我是学勉中学的住校生
1984年,我勉强考上了学勉中学,我认为这是命运对我的眷顾。事实证明,读书的确是农民的孩子改变命运唯一的出路。我终于不用去学手艺了。是的,如果不读高中,我肯定会走这条生活路线,譬如做个木匠佬,做个泥水佬。
那时候高中已从两年制变成了三年制,一个年段6个班,三个年段18个班。我在慢班,高一(5)班,中考分数刚好跨进学勉的门槛。慢班就慢班,这丝毫没有影响我后来的突飞猛进。这跟庄稼的生长是同样道理,无非我这颗青菜原本长在贫瘠的土地,后来移植到学勉这块土壤,长势反而更加喜人。

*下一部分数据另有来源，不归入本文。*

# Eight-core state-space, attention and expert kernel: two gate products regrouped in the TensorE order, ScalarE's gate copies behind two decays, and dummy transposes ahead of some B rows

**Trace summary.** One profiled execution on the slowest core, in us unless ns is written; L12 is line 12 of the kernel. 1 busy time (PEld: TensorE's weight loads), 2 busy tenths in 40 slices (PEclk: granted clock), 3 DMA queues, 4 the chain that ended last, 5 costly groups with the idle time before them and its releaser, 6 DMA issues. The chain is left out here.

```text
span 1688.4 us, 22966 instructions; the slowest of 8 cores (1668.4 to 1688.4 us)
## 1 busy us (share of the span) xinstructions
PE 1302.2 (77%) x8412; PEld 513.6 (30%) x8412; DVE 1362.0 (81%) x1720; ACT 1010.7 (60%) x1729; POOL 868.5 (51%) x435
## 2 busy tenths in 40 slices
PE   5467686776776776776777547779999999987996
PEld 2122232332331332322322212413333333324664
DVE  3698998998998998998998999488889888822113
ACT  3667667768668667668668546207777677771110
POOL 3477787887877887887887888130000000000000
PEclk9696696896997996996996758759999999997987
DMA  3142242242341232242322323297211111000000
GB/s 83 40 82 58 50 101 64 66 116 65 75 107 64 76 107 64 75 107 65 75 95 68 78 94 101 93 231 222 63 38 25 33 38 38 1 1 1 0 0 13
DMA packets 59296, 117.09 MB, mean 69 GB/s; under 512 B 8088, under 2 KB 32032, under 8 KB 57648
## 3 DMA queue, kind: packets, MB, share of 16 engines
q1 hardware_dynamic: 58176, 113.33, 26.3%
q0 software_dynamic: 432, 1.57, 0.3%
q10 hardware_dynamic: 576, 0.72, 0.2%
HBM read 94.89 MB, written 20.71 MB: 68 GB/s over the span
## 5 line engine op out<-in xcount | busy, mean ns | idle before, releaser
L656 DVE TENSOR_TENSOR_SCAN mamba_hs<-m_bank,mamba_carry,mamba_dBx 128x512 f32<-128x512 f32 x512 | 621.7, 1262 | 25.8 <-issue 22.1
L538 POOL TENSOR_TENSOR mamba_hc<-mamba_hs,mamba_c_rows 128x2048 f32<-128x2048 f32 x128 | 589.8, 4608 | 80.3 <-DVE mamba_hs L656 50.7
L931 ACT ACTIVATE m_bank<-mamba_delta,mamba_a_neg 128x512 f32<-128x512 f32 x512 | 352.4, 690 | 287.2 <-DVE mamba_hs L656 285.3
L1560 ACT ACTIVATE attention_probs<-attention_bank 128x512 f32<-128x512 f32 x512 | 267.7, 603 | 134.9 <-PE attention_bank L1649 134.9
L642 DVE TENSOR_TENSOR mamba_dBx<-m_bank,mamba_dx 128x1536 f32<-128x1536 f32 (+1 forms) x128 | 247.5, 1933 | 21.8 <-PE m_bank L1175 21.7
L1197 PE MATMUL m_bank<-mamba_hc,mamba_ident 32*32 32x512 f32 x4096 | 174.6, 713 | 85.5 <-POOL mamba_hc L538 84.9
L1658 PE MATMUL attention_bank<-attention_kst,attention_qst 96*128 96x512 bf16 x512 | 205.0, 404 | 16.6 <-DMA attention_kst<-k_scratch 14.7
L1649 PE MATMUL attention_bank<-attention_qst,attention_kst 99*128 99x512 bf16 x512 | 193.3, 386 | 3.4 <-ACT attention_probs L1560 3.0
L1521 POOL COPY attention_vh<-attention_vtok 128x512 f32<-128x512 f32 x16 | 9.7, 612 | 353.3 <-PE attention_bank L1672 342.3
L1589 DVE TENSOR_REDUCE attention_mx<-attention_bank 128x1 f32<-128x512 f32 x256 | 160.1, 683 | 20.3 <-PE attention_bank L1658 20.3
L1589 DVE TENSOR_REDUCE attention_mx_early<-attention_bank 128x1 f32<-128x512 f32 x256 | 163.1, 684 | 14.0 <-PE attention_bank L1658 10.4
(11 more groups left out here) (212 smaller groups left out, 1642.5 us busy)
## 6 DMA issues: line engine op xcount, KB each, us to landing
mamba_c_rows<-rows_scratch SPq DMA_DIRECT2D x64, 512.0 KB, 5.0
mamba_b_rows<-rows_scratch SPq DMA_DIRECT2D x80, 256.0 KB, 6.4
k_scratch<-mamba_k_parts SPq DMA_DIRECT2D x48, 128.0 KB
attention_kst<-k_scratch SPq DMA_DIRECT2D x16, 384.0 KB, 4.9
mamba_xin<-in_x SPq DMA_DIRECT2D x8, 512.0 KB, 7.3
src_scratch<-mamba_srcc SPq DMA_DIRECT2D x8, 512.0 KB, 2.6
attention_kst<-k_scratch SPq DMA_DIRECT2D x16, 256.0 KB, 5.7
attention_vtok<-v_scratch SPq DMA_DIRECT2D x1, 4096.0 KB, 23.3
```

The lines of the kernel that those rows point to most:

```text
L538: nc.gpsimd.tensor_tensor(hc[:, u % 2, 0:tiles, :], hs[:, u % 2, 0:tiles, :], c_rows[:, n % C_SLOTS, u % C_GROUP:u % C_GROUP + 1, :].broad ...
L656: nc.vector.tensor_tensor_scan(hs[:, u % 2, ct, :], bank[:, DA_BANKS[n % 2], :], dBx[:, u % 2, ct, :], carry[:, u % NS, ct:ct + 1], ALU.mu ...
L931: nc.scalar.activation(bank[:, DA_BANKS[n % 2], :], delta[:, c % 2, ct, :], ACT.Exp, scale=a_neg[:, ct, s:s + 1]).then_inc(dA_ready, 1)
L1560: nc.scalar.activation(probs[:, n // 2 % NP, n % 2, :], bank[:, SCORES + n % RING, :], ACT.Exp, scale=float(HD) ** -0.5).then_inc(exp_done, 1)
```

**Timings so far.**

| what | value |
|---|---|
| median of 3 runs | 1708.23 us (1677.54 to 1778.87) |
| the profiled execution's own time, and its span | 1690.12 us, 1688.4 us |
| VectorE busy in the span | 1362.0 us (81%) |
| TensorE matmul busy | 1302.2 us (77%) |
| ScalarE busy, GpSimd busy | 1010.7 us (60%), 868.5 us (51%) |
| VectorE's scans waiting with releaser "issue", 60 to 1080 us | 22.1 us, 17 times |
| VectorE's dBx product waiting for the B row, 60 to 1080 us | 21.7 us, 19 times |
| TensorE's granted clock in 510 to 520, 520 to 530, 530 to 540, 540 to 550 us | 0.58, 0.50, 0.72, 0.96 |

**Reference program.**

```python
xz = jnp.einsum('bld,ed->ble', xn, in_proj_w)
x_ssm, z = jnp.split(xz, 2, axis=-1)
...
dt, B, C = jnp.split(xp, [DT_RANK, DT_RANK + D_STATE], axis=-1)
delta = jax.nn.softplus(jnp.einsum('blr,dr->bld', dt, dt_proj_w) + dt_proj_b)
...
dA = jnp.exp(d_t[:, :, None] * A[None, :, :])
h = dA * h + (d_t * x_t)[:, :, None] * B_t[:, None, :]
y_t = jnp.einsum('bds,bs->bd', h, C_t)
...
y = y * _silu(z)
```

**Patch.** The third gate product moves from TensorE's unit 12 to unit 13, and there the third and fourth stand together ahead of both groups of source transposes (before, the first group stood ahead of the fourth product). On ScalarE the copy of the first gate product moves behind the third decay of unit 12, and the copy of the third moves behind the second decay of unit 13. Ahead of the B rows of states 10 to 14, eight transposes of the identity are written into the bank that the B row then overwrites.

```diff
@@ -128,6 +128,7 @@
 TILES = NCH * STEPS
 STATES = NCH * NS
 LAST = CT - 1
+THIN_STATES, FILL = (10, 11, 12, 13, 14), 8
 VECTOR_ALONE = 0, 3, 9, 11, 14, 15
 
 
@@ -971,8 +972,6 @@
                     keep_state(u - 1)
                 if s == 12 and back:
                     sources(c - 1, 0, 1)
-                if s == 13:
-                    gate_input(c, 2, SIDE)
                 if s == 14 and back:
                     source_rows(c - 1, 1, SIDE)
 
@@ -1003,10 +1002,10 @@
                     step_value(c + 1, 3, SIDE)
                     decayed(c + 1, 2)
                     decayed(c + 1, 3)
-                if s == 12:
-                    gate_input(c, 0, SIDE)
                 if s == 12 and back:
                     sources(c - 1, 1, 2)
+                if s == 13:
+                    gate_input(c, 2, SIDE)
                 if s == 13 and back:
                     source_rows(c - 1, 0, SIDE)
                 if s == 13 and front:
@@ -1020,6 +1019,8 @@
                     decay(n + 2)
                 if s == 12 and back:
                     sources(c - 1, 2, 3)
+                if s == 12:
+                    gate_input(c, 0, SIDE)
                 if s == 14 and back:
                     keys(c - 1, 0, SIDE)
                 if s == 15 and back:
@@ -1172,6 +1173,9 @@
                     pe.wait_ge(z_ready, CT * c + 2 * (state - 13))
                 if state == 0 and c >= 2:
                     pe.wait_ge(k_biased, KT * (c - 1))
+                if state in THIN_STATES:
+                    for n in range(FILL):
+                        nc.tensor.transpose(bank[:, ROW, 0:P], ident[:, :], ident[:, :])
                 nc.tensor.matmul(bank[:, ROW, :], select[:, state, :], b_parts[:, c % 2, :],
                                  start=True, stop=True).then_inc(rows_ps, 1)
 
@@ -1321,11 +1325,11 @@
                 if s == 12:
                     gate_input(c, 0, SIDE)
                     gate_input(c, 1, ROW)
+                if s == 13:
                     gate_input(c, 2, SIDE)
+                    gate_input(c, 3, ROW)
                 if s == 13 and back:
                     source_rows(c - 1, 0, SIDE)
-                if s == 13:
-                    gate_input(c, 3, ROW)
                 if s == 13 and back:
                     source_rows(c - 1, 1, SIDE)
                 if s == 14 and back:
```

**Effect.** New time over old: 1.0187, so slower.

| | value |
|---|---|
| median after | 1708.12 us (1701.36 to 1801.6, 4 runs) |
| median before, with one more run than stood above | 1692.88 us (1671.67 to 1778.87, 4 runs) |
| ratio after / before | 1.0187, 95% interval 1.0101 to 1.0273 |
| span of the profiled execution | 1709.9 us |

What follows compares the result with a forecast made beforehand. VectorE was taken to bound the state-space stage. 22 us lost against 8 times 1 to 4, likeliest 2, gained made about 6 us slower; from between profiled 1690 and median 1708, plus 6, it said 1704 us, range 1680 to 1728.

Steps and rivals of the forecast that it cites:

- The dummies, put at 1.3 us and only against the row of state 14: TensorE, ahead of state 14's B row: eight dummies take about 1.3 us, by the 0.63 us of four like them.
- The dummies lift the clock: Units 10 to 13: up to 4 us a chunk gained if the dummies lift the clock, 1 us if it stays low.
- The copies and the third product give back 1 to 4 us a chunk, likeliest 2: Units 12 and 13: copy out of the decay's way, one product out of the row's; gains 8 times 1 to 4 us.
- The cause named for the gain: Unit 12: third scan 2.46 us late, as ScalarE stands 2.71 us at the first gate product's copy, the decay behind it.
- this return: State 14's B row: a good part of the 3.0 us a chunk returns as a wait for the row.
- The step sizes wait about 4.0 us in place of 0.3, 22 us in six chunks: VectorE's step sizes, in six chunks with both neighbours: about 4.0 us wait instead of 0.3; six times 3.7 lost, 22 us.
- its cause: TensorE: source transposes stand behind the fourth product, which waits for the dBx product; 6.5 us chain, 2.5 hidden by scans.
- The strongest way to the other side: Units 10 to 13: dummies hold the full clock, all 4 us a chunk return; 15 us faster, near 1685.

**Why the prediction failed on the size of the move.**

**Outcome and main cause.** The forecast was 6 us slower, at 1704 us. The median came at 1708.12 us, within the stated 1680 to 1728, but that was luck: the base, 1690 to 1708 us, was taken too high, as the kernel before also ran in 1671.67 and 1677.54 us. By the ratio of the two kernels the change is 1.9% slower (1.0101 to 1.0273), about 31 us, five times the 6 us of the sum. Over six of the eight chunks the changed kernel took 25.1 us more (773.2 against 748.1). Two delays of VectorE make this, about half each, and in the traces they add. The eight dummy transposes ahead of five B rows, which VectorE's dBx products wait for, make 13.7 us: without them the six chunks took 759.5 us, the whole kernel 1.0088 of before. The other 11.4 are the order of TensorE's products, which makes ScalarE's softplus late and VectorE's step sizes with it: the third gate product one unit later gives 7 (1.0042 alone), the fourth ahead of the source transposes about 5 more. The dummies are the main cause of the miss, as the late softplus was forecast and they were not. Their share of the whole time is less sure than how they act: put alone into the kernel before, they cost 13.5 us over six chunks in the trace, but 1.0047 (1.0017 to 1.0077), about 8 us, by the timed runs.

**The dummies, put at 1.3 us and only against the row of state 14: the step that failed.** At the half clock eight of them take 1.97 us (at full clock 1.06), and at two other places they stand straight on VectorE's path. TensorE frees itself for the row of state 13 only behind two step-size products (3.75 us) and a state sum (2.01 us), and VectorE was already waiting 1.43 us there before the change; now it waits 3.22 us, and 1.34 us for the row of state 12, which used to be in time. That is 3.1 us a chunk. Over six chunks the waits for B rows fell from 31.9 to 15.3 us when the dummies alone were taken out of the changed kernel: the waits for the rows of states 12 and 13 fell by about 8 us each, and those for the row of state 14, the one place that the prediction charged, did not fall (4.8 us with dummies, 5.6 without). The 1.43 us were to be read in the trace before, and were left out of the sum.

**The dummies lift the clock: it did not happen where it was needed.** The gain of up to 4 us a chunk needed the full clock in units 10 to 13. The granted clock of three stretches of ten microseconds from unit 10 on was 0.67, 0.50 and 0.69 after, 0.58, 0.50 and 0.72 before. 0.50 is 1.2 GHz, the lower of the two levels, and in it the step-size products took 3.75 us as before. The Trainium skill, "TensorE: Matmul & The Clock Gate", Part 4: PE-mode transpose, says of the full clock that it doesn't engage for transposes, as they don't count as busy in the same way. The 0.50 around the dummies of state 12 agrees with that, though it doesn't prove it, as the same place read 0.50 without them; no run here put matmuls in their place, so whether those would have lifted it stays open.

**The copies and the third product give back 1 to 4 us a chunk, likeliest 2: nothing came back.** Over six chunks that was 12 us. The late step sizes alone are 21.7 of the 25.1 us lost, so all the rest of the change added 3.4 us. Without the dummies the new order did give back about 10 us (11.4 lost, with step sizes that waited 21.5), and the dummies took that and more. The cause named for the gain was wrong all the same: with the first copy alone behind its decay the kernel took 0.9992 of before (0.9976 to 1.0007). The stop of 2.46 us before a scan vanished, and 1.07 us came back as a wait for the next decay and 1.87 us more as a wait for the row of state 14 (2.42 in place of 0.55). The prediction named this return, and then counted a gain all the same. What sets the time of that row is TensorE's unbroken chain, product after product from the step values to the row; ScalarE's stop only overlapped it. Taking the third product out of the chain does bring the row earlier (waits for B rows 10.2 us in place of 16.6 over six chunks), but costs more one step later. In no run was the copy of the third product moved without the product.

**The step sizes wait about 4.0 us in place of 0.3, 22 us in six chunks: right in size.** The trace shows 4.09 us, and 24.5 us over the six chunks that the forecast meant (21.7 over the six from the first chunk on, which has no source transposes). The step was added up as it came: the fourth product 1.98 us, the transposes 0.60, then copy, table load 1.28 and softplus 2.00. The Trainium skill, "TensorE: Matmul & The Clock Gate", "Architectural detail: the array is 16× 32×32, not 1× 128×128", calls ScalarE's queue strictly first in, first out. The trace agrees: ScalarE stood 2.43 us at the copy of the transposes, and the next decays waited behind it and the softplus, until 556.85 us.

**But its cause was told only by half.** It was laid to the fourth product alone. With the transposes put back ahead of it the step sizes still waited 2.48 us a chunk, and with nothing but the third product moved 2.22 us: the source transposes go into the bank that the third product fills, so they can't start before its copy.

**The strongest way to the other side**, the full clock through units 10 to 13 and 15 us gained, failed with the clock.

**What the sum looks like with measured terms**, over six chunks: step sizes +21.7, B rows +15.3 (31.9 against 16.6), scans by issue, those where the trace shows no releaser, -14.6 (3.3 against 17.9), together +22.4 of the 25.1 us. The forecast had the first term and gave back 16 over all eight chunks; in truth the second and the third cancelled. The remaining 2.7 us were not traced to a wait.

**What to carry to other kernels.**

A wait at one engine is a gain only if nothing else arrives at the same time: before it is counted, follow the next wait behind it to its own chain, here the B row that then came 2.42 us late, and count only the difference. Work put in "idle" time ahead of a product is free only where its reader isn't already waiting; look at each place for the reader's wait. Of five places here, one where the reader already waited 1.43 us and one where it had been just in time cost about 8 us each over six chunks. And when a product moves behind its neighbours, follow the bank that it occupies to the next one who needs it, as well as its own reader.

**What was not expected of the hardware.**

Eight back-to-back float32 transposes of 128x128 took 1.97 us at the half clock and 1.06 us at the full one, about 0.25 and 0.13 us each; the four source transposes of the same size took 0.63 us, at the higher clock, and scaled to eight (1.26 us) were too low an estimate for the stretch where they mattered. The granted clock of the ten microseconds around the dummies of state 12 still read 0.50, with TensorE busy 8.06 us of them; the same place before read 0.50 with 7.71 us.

开学报到那天,住校生必须随带一把锄头。于是,那画面就生动起来。坐公共汽车来的山区同学,直接用锄头当扁担;坐自行车来的,锄头缚在自行车三角架上。现在的孩子匪夷所思了,干嘛带锄头?因为学校有劳动课。劳动课其实是人生课,比家长苦口婆心的灌输要管用,否则也就无所谓“劳动改造”了。我们报到时,学勉中学围墙内还只有两幢楼,一幢教学校,一幢女生宿舍楼(一楼是教师办公室),男生宿舍楼正在建造。我们的锄头后来主要用于平整大操场。
高一年级,我们男生的寢室在茅草山。大寢室,大通间,一个班的男生都塞在里面。一张床分上下层,四张木床拼成一排,三排木床就有24个床位,墙边再放置几张,一个班的男生足够容纳。我们没有床位选择权,班主任早在床栏上贴了名字。我后来做教师时,也是这样给学生排床位的,床依然是我们那时候的模样,木制叠床,床档上有踏脚,供上铺的同学爬上爬下。
从寢室到教室,要走一段斜坡,外加一截公路,加起来起码有三里路。我们每天一来一回,夏天有午睡时一天得四个来回,但那时竟也没有感觉到麻烦。再没有感觉的要数我们的鼻子了,挤在大寢室里共同生活,如果一个同学散发一种气味,那么二三十个同学就有二三十种气味。什么干菜、咸菜、衣服、被子、汗臭、脚臭、喷嚏、臭屁、炒米粉、饼干香……所有的气味关在房间里,然后混合搓揉,然后渗透发酵,凝聚成“同学”的“同”。我们同气学习,同气睡觉,同气交流。但我们集体无意识,因为我们“身在此山中”。我之所以有这样的记忆,并非当初鼻子灵敏。学生宿舍喷薄而出的那种怪味,其实是相同的版本,我是后来做教师时从学生宿舍楼里闻到的。我们住校时,对寢室异味的无知觉,跟自己身在福中不知福是同样道理。
茅草山上还有学校的菜地,按班级分配,劳动课有时就是种菜,这对我们简直是小儿科。为了让蔬菜茁壮成长,晚上回寢室的路上,我们趁机把小便撒在菜地里。这不能叫随地小便,这叫节肥和施肥。其实就是偷懒。为了这个问题,老师不止一次在早操前后训过话,但我们习惯于左耳朵进右耳朵出。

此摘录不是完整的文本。